If he lacked anywhere, it was in confidence. Perhaps his ego was crushed under the weight of his father and three older brothers. And perhaps that fragile ego explains why he treated the lords under him with such contempt. He expected their unswerving loyalty and when it was not forthcoming he reacted badly, becoming increasingly paranoid and relying on a dwindling pool of lords who stuck by him. And then instead of having a clear overall goal with a series of flexible stages to get there, he was inconsistent and seemingly opportunistic in his diplomacy. His short term victories repeatedly kick him in the backside with unforeseen consequences down the line.
Did he kill his nephew or have him killed? Well, yeah. Probably. I mean, kings throughout history, all over the world are total arseholes. If you want to be the next king, a little family purge is pretty standard practice. He treated his prisoners badly.

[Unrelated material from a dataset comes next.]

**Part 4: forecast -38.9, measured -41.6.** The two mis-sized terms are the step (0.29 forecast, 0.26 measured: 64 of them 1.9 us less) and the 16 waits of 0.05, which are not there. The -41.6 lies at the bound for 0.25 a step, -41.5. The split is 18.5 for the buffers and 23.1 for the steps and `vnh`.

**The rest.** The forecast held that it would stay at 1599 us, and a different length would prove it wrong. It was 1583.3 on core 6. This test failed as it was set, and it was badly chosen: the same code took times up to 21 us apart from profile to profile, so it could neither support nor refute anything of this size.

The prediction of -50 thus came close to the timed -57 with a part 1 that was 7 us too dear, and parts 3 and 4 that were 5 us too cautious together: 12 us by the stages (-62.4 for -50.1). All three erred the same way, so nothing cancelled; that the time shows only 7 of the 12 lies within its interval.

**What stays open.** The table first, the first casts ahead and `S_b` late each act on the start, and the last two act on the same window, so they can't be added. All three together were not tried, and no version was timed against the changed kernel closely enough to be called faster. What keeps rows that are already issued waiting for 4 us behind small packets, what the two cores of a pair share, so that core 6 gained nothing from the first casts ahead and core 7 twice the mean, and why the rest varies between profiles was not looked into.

He wiped out people in Wales, Ireland and Scotland who did no more to him than attempt to stand up for themselves. It’s unacceptable behaviour for a human. But if we’re judging John’s kingship – even in moral terms – in comparison with other kings then we can’t hold a little parricide, ethnocide and populicide against John.
So was he “bad” as in evil? Yes but no worse than many of his predecessors and successors and not as bad as the worst of them. Was he “bad” as in incompetent? Yes in some ways but he had plenty of victories under his belt, he attempted to rule and reform his kingdom which is by no means a given for the kings of England (see Richard I).
John’s reputation is rated harshly because the narrative of his reign comes down to us through men who were John’s enemies or had reasons to slander him (like Matthew Paris, the English monk who was a fan of Cardinal Stephen Langton, leader of the rebellion against John. Paris also saw John as an enemy of the church, unlike his pious son Henry III who Paris sought to big up by contrasting his dad’s unholy disregard for Church authority). Paris’ history was hugely influential despite being full of crap, if for no reason other than there are so few narrative sources for his reign. Since then, confirmation bias by historians, plus the fetishisation of the Magna Carta has led to the popular image of John as a corrupt, mad, violent, useless monster or a cowardly weakling.
He had serious personality issues but I don’t think he was bad, exactly. I think we should remember “Bad” King John as “Below Average Neurotic” King John.
Phew, thank goodness for some Realgeschichte.